Mirtha Legrand almorzaba con René Favaloro en los estudios del viejo Canal 9, en la intersección de las arterias Bernardo de Irigoyen y México del centro porteño. Martín Falcón almorzaba con su esposa Eugenia Toledo en su casa ubicada sobre la calle Talcahuano, en la localidad de Ricardo Rojas dentro del partido bonaerense de Tigre, con la televisión encendida. Era un mediodía cualquiera en las vísperas del invierno de 1992. Martín Falcón, chaqueño, analfabeto, jubilado por invalidez, escuchó cuando Favaloro le decía a Legrand -y a todos- que en su fundación iba a recibir a cualquier paciente por igual, tuviese o no dinero para pagarle.

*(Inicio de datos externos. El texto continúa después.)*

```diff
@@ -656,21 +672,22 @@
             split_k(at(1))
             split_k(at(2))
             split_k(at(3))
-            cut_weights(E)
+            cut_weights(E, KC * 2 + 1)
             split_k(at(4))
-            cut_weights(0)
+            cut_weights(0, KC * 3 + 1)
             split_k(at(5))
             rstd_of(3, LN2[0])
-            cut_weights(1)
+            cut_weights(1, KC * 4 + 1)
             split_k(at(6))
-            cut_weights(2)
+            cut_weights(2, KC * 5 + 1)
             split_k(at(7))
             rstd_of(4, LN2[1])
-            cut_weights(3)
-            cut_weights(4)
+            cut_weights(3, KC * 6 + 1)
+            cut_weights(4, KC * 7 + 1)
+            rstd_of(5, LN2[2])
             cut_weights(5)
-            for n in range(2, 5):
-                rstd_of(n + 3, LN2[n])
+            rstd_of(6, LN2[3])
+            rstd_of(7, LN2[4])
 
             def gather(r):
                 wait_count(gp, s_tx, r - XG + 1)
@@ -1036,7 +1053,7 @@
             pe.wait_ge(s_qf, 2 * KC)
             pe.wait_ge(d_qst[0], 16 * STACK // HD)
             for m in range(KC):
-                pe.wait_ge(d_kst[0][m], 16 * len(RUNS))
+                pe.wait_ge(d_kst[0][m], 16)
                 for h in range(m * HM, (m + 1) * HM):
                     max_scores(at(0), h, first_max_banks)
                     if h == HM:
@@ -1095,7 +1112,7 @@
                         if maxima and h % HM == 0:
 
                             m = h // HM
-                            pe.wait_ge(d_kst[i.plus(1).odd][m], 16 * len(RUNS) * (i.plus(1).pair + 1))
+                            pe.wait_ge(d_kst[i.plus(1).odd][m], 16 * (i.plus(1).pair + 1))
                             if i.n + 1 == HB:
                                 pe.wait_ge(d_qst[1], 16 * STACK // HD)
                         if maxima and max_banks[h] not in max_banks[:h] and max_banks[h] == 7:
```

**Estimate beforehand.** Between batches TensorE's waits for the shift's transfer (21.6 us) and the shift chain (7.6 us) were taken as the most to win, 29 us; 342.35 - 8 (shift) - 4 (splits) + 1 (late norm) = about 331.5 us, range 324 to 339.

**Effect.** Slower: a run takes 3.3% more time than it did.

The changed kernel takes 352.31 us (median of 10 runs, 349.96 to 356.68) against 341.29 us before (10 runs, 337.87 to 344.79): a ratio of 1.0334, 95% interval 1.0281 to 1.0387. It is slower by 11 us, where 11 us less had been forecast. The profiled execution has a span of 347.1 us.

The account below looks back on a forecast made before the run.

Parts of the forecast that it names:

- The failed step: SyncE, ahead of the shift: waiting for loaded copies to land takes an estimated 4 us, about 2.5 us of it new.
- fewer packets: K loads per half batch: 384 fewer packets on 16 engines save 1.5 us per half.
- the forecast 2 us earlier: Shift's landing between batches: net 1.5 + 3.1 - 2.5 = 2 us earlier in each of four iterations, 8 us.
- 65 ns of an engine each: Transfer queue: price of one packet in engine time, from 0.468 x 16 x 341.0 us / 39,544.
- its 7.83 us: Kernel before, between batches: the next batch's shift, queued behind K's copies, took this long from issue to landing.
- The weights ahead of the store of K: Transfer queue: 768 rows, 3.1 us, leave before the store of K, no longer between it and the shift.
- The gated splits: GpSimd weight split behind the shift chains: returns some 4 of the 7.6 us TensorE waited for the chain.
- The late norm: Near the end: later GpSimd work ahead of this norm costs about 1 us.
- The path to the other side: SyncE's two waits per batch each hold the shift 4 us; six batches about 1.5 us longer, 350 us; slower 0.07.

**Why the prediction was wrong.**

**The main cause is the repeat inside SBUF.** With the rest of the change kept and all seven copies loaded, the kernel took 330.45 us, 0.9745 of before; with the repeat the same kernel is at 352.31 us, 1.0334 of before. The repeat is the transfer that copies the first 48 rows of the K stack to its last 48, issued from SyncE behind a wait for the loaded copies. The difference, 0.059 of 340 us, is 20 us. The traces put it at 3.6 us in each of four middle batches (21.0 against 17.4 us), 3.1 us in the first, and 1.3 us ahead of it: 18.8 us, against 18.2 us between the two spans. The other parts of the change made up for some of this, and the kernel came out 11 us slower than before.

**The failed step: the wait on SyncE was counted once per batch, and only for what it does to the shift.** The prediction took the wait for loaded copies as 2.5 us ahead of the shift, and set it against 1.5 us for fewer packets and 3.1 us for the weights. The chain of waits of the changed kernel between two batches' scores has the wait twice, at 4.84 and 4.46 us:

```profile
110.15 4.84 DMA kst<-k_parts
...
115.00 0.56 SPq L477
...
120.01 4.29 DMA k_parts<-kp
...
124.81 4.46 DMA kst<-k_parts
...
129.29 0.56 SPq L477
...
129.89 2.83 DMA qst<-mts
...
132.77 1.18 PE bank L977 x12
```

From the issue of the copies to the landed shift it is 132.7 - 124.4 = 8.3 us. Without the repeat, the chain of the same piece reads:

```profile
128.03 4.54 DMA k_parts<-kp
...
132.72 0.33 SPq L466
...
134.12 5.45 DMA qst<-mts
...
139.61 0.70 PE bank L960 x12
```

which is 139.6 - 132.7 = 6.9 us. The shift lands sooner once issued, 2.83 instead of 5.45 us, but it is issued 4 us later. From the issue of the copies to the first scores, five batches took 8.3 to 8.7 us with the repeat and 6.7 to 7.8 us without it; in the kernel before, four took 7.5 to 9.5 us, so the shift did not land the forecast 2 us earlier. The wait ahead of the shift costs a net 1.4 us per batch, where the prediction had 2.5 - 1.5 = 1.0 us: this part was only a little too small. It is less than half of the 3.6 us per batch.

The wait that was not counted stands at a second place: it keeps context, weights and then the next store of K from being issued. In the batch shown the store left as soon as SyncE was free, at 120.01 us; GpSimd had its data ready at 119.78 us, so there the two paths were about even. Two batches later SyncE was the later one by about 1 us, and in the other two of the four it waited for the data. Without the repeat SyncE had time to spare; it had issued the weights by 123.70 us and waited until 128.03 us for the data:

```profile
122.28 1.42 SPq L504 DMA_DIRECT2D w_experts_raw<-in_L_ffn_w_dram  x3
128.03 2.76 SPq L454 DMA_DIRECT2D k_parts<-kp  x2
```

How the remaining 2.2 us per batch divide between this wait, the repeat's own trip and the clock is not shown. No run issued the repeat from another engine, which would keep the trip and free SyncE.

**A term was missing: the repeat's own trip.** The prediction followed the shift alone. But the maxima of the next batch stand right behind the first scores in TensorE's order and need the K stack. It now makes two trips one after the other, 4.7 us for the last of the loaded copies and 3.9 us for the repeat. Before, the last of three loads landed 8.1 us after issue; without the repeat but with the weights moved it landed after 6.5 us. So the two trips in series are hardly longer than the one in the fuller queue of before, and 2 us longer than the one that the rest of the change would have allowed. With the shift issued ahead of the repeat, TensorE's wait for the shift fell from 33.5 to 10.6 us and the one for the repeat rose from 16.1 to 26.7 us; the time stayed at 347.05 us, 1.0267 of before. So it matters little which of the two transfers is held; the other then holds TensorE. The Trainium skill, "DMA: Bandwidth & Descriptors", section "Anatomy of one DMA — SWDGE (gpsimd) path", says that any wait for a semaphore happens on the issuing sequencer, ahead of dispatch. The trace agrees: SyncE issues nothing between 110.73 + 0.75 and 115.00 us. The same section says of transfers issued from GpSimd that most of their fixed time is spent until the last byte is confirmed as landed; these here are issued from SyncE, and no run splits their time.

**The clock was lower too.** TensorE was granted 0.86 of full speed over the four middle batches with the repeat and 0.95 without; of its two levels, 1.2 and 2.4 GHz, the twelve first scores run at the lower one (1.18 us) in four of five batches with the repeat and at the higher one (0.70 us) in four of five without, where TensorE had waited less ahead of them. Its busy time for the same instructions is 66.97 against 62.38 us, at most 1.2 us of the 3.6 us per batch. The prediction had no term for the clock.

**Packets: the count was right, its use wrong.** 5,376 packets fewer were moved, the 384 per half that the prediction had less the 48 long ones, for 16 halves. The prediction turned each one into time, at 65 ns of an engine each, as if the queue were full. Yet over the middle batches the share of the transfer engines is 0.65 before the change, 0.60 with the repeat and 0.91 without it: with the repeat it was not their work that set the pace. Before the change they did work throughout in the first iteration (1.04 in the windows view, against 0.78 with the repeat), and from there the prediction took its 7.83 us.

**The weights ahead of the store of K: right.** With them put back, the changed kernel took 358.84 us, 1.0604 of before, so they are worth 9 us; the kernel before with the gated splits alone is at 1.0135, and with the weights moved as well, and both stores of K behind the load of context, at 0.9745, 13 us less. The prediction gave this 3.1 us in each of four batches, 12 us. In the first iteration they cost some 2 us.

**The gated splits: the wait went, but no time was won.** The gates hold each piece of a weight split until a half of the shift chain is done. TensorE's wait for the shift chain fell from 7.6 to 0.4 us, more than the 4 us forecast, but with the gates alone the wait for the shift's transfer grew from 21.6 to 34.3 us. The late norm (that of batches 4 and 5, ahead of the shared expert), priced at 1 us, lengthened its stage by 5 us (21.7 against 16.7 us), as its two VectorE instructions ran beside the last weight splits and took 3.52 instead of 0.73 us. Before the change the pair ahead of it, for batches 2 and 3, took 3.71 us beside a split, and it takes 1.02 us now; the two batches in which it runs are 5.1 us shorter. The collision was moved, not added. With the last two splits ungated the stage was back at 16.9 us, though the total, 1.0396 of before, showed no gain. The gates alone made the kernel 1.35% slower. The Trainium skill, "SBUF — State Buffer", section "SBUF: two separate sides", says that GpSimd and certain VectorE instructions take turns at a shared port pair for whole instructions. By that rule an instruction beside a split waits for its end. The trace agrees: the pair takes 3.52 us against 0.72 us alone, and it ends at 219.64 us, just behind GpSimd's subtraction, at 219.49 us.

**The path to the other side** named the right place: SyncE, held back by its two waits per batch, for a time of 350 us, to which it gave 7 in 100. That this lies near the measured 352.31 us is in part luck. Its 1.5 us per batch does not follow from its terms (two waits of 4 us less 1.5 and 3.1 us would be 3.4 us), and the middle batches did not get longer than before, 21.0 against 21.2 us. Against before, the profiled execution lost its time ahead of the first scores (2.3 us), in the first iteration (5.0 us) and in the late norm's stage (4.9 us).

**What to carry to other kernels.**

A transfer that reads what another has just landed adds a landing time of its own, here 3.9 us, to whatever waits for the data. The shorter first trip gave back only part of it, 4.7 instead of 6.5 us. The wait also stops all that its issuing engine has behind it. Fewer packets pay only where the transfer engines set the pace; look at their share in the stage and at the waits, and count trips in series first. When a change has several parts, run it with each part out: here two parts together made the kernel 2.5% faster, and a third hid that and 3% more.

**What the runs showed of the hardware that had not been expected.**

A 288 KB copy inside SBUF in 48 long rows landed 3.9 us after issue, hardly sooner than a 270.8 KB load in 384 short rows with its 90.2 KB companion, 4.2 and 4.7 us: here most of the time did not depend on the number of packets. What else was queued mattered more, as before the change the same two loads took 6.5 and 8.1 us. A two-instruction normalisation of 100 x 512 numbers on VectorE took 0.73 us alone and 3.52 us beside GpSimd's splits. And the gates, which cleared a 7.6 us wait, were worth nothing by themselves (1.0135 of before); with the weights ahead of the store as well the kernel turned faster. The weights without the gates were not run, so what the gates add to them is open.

Tenía 54 años y una historia vivida. Lo dicho: había nacido el 4 de octubre de 1937, se había criado en el Chaco en el seno de una familia de siete hijos. Había conocido a Eugenia en su ciudad natal, pero establecieron un vínculo cercano cuando se reencontraron en la gran metrópolis. Martín se instaló en Beccar, en las inmediaciones de la villa La Cava. Trabajó de albañil en mil obras. En una, los dueños de la casa lo contrataron. Sirvió de mayordomo y de supervisor: se dedicaba a contratar al personal de limpieza. Nunca había ido al colegio. Hacía las cuentas mentalmente. Su empleador le consiguió una vivienda para que se trasladara con su familia en la avenida Cuyo, cruce con la calle Habana, en Martínez. Martín y Eugenia ya eran padres de Luis y de Olga.
Se compró un terrenito en Ricardo Rojas, al oeste de Pacheco, al sur de Garín, en ese cordón indefinido del gran norte bonaerense. Se mudó a su nueva casa en la década del setenta, cuando su hijo mayor tenía siete años. Cambió de trabajo: se convirtió en personal de limpieza del laboratorio Puig, pero una hernia inguinal mal curada lo excluyó del sistema laboral. Lo operaron tres veces, su cuerpo no toleró los nuevos tejidos, la herida no le cicatrizaba: debió jubilarse por invalidez. Pero no era eso lo que más le preocupaba. A su familia solía decirle que le dolía fuerte el pecho.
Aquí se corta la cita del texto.